We walked down the mountain to the cable car station while taking in the marvellous views of Barcelona from some of the lookouts, and proceeded eastwards to the Olympic stadium. Although much of the Olympic spirit had gone, visitors still flock to the site and many tour buses were parked alongside the stadium. After walking halfway around one end, we decided to join the tourists to look at what they were seeing and realised that a viewing platform had been built near the entrance. From here we could get a view of the athletics field inside the stadium and it was free as well.

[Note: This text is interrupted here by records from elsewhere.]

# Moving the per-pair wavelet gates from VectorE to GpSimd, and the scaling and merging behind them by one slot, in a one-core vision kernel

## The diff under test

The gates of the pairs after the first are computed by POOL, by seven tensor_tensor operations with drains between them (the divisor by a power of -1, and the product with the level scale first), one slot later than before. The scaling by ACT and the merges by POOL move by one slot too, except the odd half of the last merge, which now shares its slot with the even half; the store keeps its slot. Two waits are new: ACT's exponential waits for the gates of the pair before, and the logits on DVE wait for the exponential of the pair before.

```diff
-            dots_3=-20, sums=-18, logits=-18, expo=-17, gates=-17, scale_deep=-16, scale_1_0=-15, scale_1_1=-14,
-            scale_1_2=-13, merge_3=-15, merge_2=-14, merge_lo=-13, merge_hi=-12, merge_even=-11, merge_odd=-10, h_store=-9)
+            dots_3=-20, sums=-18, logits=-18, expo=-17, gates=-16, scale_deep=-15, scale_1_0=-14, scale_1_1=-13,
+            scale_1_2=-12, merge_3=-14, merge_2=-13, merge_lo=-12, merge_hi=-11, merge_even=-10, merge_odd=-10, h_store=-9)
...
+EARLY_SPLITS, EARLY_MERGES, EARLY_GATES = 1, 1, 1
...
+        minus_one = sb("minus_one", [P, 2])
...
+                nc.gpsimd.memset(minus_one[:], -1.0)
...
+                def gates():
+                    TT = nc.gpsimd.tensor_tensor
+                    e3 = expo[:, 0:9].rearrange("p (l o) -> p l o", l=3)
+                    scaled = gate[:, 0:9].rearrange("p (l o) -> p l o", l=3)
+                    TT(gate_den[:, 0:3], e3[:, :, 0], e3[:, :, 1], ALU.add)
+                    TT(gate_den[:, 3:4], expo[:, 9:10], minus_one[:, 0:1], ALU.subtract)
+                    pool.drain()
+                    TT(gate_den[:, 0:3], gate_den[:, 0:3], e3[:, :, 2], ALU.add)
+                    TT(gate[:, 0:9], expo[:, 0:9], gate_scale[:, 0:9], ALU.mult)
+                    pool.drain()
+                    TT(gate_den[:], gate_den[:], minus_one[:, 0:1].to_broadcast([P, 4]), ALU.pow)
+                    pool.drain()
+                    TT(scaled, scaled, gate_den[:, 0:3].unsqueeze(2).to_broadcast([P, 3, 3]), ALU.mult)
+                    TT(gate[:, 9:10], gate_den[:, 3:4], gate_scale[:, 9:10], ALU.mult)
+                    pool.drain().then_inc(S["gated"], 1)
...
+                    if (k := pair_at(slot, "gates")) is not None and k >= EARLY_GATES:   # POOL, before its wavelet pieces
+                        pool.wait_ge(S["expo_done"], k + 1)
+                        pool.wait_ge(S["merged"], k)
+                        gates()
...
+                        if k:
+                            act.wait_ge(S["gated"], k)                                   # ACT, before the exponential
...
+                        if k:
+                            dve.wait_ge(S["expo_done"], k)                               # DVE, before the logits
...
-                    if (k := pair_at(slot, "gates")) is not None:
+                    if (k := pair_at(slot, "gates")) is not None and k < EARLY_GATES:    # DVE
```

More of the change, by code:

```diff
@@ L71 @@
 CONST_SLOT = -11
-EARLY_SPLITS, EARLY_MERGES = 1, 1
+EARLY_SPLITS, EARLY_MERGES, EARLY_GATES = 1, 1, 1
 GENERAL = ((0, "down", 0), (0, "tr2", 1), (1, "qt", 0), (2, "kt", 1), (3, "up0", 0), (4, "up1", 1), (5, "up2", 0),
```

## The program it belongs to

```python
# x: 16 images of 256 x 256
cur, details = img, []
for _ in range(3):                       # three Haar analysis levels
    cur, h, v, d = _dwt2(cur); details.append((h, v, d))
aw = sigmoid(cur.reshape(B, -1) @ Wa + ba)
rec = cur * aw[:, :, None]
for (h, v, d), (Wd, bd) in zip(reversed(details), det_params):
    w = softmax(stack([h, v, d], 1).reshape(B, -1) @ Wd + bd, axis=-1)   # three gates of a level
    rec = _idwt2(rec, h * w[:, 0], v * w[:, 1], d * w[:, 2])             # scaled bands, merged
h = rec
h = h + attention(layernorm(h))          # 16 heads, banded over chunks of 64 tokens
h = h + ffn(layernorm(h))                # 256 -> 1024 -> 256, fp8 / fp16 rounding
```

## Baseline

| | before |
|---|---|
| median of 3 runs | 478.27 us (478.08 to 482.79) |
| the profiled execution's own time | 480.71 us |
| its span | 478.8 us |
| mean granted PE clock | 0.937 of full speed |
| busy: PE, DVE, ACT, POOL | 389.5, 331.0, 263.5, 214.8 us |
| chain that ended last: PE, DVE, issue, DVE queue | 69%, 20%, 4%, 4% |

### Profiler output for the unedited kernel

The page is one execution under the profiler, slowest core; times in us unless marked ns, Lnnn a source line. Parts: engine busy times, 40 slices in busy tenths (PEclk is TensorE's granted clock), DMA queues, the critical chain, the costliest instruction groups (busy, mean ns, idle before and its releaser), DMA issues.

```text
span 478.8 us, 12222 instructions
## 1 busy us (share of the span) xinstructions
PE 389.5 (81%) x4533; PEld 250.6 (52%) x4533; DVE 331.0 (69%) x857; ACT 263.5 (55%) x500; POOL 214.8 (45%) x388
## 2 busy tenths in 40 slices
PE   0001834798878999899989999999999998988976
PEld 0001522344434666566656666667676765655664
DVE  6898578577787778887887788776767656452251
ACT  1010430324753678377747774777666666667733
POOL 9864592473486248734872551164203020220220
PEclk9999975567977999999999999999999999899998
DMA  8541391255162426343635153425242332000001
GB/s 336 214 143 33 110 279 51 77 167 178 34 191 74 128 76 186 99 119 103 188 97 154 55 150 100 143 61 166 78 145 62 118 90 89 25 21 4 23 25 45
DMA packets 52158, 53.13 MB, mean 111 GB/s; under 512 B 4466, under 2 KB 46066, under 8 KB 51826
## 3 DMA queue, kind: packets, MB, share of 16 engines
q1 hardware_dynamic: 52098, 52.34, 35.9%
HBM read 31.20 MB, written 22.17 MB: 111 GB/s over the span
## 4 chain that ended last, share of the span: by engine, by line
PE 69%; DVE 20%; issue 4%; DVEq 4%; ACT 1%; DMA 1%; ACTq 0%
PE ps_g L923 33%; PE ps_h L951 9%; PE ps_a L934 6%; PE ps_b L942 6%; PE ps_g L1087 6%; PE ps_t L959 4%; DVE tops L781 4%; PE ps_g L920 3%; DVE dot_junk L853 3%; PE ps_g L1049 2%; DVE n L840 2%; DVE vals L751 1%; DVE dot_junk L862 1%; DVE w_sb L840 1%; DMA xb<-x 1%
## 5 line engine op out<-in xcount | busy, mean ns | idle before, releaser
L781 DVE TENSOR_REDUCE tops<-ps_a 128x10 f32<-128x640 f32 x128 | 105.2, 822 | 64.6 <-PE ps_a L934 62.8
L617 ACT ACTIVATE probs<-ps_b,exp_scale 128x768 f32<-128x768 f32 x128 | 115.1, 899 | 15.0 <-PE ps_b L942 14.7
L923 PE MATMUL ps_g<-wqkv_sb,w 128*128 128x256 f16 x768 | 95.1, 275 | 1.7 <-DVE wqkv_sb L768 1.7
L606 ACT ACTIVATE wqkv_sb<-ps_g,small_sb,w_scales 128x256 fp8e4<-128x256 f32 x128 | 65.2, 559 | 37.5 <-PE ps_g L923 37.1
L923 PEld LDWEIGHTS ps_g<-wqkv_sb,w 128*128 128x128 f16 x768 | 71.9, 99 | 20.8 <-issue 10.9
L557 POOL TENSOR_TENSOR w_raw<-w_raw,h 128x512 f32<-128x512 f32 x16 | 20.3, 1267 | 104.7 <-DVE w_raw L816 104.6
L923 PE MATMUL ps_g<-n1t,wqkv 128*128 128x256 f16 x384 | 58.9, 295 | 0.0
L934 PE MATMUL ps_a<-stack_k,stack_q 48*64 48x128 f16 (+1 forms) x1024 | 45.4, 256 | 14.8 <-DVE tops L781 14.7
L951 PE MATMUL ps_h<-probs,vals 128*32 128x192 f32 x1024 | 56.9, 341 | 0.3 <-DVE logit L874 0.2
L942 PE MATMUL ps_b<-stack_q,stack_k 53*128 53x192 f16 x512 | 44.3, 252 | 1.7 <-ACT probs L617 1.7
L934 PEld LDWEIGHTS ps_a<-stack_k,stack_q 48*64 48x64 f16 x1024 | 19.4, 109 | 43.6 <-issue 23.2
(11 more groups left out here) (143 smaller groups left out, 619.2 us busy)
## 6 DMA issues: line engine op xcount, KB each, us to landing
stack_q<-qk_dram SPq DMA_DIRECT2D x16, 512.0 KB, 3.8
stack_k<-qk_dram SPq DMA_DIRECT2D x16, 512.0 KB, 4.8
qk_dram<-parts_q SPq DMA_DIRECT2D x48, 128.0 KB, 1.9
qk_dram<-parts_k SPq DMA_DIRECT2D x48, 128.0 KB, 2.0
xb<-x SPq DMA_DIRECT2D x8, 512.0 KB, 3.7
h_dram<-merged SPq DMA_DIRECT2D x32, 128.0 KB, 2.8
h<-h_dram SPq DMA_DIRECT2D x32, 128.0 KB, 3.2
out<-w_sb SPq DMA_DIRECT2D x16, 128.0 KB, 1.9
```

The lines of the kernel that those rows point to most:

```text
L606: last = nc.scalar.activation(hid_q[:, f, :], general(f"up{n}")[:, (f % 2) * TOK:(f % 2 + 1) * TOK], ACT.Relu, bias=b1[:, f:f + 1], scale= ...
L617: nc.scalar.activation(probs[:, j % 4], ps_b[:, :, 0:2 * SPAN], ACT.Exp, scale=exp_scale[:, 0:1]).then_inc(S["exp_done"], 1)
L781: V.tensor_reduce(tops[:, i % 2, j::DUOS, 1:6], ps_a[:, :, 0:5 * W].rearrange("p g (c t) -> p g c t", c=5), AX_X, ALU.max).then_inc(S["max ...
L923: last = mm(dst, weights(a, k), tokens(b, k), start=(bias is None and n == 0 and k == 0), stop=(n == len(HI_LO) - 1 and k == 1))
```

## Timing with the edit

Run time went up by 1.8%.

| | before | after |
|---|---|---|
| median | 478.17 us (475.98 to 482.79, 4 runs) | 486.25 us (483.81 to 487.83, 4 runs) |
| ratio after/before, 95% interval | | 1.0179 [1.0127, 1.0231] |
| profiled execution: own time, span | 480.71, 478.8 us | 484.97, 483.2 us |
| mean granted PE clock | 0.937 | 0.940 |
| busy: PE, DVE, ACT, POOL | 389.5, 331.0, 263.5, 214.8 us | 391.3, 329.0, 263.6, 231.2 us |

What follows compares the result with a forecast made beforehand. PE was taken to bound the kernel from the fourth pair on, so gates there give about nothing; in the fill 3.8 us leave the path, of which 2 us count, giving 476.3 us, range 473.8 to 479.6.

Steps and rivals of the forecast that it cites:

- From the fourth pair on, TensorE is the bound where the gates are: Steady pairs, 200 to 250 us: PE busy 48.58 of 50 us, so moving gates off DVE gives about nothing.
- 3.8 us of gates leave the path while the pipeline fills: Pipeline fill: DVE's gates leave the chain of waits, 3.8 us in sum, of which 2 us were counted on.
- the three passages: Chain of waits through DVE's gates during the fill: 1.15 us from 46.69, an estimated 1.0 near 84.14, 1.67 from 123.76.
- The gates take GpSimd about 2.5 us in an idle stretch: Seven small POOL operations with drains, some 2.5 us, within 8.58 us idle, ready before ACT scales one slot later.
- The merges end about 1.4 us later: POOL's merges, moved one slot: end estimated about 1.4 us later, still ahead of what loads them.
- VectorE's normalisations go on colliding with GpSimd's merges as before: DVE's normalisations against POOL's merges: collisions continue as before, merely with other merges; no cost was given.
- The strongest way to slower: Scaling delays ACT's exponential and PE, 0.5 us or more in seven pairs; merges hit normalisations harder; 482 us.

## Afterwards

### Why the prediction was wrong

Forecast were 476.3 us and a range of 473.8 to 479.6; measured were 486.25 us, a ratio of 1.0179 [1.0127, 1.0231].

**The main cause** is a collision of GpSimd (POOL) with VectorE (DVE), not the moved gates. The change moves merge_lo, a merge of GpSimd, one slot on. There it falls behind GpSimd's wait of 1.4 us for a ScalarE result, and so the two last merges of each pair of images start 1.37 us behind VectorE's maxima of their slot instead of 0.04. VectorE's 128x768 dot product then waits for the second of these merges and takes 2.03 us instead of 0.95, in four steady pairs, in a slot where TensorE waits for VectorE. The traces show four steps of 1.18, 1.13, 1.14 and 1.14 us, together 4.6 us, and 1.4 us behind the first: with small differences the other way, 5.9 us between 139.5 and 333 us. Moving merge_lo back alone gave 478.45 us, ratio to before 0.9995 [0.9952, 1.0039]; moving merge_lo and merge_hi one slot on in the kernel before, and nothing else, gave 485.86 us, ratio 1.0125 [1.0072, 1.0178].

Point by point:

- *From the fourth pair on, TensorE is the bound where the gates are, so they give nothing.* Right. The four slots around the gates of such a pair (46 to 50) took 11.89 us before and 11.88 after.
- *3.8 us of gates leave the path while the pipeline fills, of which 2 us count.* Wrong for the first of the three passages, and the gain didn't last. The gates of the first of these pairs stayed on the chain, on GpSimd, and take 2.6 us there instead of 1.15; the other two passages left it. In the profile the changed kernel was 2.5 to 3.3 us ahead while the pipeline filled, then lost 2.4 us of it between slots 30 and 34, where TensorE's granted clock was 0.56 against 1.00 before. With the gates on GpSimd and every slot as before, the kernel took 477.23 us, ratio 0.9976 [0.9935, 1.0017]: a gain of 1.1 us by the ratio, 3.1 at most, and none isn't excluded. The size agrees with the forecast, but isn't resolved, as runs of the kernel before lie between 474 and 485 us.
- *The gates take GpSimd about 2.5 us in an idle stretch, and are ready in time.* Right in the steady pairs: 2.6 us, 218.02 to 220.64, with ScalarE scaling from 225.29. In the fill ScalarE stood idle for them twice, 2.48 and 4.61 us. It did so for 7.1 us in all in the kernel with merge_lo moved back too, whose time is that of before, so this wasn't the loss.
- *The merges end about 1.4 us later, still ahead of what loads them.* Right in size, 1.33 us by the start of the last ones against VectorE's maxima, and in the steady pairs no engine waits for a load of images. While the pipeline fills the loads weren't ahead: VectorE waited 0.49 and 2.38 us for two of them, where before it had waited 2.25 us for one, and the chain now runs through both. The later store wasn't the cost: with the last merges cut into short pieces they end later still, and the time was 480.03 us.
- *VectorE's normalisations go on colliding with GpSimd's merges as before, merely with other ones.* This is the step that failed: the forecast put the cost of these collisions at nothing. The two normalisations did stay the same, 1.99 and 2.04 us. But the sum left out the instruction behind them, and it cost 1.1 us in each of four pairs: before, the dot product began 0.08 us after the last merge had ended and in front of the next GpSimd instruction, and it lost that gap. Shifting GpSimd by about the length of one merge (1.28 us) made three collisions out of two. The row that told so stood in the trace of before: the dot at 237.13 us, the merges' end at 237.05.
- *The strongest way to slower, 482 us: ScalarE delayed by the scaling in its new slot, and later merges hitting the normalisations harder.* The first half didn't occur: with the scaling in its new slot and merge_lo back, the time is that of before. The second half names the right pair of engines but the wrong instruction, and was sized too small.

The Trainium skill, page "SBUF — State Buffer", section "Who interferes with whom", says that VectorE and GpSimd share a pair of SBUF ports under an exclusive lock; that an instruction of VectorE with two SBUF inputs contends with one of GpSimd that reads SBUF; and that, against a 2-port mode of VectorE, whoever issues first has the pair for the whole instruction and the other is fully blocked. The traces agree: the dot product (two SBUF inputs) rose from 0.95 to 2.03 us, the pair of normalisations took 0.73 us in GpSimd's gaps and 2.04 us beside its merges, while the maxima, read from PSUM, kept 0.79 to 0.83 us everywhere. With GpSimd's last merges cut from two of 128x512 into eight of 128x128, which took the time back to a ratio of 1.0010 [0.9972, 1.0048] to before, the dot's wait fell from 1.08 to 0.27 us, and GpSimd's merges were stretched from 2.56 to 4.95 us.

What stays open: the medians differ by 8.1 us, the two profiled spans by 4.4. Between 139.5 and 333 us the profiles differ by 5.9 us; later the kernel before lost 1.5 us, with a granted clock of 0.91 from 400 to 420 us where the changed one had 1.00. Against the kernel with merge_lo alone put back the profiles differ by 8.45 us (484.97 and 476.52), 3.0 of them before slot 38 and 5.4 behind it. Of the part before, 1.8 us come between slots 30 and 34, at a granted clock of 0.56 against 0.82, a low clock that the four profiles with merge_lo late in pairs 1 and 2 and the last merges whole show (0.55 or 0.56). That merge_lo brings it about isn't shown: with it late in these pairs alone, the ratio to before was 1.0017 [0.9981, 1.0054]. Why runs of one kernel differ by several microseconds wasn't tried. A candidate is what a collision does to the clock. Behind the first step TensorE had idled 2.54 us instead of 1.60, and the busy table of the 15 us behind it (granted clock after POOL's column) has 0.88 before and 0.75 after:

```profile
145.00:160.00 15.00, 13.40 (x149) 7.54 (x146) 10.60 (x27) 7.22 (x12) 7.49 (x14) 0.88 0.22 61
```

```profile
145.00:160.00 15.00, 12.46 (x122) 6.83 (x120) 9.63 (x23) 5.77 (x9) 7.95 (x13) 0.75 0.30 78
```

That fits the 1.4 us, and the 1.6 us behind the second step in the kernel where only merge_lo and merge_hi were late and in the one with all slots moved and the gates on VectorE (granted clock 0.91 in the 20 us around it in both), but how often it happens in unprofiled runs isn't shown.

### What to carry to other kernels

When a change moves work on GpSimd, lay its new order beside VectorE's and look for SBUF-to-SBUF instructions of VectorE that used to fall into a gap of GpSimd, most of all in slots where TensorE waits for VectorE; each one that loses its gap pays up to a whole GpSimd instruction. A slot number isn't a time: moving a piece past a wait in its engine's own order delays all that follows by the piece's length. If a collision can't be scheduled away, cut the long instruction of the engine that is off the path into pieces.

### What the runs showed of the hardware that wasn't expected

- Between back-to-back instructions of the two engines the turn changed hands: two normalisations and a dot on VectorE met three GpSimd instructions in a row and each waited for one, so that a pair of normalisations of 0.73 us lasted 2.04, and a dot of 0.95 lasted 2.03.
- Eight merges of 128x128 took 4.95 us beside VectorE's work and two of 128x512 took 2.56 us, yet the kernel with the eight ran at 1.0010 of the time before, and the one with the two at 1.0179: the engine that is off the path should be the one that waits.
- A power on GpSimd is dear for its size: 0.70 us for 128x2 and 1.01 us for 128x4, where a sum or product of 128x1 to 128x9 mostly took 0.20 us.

We had quite a bit of difficulty tracking the road that goes down to the Placa D'Espanya via Passeig de la Santa Madrona, but then we realised we had to turn left into a road that leads to the National art museum of Catalunya. Instead of just passing through, we went inside to observe some of the Catalan works of art dating back from the middle ages. The collections include frescoes, paintings and some frescoes which were peeled off and repasted on reconstructions of the church walls and aspes. But the real highlight was seeing the huge ampitheatre located just behind the museum galleries.

We had to finish off the day with a walk around Placa d' Espanya. We tried to get into Poble Espanyol, only that we had to pay about more than 10 Euros, so we took a short stroll around Placa d' Espanya and its twin belltowers - modelled on St Mark's towers in Venice and built as part of the 1929 International Exhibition. I also later learned that the fountain in the middle of the bustling roundabout was designed by Jujol who was also one of Gaudi's followers. Afterwards, we caught the metro to the Eixample area for dinner.